Oil paintCardboardPaint
21 ⨯ 30 cm
ConditionOriginal
€ 425

MONASCH FINE ART - European & Russian art since 1999

  • About the artwork
    Tumbasov, Anatoli
    Animals
    21 x 30
    Oil on Card
    1954
  • About the artist

    Anatoly Nikolaevich Tumbasov was a creative visual artist. Born in 1925, Anatoly Nikolaevich Tumbasov passed away in 2001. 
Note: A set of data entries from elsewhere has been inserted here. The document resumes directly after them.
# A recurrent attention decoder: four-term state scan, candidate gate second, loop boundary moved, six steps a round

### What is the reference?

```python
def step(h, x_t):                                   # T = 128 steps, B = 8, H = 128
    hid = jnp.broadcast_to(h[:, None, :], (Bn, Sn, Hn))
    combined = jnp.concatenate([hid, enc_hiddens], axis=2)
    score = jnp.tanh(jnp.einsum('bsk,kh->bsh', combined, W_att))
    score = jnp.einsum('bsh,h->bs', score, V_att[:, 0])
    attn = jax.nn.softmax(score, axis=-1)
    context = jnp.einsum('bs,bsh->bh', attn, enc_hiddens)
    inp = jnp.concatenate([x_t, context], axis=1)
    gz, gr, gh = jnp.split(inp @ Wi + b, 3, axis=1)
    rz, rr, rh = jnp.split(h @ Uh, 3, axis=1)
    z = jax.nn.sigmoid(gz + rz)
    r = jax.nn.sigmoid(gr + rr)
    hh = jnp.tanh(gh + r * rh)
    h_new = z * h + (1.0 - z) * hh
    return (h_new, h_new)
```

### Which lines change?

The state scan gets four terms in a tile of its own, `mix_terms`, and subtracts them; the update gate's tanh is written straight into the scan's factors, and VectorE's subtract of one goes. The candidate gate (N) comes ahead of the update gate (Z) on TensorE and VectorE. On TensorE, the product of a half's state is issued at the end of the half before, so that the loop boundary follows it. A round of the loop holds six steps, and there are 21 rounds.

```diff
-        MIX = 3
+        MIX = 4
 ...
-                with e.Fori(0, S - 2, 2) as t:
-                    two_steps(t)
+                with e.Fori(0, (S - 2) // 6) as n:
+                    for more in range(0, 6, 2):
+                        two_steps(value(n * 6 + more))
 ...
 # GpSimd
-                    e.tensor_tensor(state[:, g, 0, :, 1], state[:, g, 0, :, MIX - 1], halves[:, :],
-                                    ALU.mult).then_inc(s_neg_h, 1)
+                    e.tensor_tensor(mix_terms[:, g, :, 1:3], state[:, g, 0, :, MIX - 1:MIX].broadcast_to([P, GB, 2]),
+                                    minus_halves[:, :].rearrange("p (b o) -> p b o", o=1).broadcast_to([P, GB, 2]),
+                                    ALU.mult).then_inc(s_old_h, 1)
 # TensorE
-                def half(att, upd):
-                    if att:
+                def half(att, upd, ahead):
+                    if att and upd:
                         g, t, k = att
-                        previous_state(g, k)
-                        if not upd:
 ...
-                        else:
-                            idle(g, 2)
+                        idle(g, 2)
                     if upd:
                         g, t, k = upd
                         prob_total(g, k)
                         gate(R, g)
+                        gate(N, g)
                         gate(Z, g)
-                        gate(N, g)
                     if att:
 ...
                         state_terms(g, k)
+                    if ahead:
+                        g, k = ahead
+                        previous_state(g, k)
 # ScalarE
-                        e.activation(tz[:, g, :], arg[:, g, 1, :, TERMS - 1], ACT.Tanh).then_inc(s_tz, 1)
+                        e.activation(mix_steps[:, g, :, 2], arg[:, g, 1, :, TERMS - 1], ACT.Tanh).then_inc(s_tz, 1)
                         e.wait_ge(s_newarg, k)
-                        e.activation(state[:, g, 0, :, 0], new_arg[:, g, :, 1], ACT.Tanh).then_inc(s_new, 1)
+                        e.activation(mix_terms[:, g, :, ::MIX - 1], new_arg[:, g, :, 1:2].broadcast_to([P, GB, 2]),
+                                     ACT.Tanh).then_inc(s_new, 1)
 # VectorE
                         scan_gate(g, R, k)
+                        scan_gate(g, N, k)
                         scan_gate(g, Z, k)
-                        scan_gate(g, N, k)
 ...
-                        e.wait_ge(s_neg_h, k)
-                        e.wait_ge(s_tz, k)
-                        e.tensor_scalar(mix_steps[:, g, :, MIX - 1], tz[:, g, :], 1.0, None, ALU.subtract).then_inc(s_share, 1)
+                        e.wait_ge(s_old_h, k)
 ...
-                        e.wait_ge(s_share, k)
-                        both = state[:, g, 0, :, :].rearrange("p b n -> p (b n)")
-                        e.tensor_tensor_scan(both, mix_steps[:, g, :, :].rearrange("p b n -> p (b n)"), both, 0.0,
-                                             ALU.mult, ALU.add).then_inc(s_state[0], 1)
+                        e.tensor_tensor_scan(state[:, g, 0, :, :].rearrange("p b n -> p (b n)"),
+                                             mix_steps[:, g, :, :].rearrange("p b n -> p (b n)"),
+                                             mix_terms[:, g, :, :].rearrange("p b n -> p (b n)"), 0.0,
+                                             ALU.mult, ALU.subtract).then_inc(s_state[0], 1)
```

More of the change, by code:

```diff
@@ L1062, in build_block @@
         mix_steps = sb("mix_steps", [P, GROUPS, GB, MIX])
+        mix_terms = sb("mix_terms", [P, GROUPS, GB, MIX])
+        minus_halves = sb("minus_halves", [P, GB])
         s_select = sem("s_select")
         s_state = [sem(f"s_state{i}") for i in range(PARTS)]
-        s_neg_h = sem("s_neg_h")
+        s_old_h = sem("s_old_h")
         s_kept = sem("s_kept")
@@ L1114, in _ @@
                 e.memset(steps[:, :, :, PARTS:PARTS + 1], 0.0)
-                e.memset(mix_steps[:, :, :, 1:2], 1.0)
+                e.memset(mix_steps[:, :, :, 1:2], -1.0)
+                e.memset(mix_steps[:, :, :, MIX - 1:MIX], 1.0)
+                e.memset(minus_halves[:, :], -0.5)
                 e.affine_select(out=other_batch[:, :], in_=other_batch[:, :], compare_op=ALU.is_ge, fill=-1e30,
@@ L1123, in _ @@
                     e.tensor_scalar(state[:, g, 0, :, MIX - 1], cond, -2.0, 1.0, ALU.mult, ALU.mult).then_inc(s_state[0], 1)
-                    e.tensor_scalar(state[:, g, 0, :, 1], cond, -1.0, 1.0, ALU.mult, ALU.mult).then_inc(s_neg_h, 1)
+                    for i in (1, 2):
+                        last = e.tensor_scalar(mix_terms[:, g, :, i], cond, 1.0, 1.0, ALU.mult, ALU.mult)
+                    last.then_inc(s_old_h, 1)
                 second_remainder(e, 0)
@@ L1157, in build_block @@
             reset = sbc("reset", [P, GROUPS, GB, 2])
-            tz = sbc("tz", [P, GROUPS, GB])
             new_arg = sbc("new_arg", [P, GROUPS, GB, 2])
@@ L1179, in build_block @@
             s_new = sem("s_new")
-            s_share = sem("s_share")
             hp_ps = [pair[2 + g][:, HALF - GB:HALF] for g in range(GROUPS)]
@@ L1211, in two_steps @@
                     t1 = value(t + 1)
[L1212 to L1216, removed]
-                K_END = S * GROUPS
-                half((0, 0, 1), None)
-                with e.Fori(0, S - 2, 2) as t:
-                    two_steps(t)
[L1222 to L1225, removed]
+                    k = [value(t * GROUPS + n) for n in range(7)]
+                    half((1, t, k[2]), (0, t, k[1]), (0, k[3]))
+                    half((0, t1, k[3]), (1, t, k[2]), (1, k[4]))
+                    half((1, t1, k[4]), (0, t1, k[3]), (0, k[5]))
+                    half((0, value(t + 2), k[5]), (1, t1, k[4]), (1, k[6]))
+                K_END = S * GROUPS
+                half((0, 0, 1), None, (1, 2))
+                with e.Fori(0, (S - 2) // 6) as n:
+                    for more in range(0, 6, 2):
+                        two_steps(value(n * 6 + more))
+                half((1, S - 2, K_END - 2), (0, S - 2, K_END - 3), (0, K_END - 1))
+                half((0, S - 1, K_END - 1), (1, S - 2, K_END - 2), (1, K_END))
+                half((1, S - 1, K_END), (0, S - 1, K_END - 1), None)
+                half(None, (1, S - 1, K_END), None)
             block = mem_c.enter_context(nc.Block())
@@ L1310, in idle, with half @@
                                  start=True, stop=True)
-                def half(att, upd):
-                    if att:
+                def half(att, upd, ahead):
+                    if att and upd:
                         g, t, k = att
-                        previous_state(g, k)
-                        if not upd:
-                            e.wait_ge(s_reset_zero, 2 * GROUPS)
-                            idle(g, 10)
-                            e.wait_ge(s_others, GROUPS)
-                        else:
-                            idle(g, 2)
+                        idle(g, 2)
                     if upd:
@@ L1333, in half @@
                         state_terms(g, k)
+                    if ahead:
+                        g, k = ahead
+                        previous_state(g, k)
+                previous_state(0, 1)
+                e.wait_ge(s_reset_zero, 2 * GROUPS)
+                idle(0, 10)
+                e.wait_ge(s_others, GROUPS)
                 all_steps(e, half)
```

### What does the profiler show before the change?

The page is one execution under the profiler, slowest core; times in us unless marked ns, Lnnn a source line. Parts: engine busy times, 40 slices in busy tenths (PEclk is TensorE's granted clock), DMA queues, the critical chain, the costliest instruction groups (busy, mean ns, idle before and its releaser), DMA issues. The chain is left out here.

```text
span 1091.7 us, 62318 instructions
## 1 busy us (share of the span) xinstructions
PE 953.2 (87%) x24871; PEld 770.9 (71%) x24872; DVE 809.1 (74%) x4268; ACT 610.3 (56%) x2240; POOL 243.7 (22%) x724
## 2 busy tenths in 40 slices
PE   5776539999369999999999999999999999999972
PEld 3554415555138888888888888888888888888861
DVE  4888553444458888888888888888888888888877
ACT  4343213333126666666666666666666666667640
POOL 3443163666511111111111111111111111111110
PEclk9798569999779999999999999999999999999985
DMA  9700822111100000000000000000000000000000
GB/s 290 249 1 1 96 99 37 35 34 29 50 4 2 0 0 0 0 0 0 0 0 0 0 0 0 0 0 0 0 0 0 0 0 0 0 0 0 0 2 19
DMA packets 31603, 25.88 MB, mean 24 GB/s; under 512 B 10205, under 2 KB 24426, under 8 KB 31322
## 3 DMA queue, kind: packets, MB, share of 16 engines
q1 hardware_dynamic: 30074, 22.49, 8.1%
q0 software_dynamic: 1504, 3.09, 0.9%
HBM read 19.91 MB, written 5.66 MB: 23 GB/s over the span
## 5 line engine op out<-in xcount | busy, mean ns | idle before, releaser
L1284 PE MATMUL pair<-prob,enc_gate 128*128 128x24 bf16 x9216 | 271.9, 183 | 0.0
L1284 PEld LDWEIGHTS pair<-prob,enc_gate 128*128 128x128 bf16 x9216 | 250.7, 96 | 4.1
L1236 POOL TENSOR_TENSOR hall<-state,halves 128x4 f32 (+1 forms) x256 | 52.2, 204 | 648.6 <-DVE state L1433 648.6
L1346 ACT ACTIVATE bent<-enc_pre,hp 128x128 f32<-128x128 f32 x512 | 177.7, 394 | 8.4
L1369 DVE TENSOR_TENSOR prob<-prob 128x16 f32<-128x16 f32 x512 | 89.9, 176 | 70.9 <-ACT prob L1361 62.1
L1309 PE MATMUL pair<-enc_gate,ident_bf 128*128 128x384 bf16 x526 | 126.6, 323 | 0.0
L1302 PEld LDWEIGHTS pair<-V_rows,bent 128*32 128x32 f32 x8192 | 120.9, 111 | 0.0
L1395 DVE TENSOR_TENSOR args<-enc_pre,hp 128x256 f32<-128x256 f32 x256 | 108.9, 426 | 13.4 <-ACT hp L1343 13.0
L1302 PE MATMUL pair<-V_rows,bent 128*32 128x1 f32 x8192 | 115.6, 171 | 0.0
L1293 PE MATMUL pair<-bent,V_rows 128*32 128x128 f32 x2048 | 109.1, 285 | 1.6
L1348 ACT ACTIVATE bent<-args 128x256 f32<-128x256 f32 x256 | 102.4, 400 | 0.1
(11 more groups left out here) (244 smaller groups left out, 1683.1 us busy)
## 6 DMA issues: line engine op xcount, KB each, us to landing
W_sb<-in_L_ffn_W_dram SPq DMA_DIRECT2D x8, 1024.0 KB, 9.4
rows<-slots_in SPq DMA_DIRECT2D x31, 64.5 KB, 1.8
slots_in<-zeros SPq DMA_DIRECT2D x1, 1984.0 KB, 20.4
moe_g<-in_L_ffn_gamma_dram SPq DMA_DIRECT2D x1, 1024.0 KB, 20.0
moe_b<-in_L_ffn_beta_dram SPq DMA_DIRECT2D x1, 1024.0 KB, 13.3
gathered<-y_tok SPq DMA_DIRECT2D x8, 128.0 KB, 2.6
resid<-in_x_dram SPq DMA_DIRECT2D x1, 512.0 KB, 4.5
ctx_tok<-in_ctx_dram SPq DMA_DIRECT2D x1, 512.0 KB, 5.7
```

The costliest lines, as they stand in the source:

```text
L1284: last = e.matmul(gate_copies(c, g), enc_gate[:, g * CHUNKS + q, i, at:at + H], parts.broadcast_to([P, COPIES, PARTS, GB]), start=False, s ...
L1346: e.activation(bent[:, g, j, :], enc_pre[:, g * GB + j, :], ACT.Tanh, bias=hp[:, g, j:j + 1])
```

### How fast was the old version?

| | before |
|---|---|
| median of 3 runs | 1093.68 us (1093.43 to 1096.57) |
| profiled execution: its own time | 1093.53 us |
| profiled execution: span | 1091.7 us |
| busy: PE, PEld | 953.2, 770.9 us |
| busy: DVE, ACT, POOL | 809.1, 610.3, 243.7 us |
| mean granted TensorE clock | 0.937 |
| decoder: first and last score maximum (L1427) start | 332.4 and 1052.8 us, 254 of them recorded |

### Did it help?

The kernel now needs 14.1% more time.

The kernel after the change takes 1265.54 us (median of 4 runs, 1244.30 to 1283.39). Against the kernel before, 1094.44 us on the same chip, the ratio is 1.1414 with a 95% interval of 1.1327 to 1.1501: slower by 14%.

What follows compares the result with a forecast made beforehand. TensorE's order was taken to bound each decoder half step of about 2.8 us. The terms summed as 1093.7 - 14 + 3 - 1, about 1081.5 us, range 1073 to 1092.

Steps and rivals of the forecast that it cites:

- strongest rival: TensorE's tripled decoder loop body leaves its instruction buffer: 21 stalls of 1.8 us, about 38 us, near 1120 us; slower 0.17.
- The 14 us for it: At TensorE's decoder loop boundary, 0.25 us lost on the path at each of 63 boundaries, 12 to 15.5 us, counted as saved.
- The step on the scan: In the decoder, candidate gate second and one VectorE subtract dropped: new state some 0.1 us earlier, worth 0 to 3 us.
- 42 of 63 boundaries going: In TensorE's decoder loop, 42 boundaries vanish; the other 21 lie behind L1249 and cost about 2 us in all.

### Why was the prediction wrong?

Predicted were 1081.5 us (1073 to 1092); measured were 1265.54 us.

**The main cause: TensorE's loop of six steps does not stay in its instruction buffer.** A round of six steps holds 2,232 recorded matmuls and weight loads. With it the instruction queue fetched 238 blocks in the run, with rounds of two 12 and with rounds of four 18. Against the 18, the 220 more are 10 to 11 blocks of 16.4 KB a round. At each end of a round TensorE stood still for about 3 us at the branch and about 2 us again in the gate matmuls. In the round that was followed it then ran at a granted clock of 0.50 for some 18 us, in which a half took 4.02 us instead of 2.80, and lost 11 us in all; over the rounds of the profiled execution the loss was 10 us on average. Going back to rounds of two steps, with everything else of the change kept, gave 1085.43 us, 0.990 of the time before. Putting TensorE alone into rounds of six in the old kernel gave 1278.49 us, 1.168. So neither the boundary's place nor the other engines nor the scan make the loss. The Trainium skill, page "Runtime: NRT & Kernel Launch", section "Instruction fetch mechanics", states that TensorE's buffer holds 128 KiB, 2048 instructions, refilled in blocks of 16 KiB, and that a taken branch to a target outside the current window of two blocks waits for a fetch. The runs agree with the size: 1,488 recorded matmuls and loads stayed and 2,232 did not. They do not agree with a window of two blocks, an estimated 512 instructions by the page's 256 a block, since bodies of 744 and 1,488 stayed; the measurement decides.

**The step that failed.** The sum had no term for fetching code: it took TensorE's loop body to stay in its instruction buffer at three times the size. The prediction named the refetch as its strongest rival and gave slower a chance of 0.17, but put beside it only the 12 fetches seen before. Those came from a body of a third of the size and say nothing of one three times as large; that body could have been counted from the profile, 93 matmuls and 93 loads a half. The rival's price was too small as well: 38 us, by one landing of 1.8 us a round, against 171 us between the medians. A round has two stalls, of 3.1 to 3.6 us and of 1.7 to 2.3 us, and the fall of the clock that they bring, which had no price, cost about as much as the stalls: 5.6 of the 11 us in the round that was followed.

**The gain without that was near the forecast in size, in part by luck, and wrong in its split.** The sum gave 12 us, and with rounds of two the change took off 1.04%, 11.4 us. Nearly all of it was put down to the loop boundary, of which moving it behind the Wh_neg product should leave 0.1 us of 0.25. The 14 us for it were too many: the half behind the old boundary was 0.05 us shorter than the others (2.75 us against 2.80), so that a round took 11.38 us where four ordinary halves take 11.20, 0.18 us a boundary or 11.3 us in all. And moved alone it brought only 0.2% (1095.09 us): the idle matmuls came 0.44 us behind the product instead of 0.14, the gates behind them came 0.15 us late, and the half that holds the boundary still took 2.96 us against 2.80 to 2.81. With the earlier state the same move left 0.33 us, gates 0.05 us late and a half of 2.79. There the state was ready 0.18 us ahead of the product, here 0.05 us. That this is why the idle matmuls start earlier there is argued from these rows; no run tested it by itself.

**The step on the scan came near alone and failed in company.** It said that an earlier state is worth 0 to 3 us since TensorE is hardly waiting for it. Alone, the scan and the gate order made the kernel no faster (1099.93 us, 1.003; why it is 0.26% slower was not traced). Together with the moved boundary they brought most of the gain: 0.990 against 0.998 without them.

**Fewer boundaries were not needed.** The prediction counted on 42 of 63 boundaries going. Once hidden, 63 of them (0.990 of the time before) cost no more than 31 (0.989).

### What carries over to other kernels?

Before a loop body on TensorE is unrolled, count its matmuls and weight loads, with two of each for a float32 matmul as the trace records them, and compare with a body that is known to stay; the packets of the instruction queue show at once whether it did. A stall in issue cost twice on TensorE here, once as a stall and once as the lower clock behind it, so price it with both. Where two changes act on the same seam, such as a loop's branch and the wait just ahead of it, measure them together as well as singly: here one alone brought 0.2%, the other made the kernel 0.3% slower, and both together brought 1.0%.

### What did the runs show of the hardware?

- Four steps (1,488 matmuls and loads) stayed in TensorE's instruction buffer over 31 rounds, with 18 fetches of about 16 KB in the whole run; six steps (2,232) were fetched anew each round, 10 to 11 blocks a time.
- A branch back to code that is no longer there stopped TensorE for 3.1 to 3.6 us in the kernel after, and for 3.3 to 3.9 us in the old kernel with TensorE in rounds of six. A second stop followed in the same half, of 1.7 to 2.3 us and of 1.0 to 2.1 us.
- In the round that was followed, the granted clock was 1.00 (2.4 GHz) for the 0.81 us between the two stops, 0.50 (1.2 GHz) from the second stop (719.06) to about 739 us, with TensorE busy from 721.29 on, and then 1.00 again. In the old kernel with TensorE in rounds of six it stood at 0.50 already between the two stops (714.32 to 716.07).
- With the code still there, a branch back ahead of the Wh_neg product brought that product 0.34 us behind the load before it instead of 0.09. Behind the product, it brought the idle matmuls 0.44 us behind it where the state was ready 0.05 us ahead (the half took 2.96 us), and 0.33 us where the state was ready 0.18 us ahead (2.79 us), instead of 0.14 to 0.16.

    Born in 1925, Anatoly Nikolaevich Tumbasov was largely influenced by the 1930s growing up. Throughout the 1930s, many political ideologies such as Marxist Socialism, Capitalist Democracy, and the Totalitarianism of both Communism and Fascism were engaged in struggles for dominance, and characterised the political atmosphere of the era. In the Soviet Union, Stalin’s government was in dire need of urgent funds to implement the industrialisation of the Five Year Plan. In a covert bid to acquire funds, the government proposed to sell off assets from the State Hermitage Museum in Leningrad (St. Petersburg), which included some two hundred and fifty paintings by the Old Masters, a number of which had been deemed irreplaceable. Many of the pieces came to be owned by Andrew Mellon, via the New York based art dealing company, Knoedler. In the United States, the Great Depression had a severe impact on artistic output, and artists began to focus on the idea of humility and of the ordinary man on the streets. The focus of art in the United States also began to take a more political turn for the first time, and artists used these topics and ideas to try to impact society. Themes such as poverty, lack of affordable housing, anti-lynching, anti-fascism, and workers' strikes became prevalent in the work of many artists. In Europe, Surrealism continued to be prevail, and had grown to have influence worldwide. Leading artists took the ideas posed by Surrealism and incorporated them into their radical political philosophies, creating a new kind of magic realism. This was exemplified in the work of artists such as Frida Kahlo and Diego Riviera in Mexico. By the end of the decade, the Second World War had begun, having been aided by Adolf Hitler’s rise to power in Germany in 1933. This political furore would go on to preoccupy both artists and the worldwide population.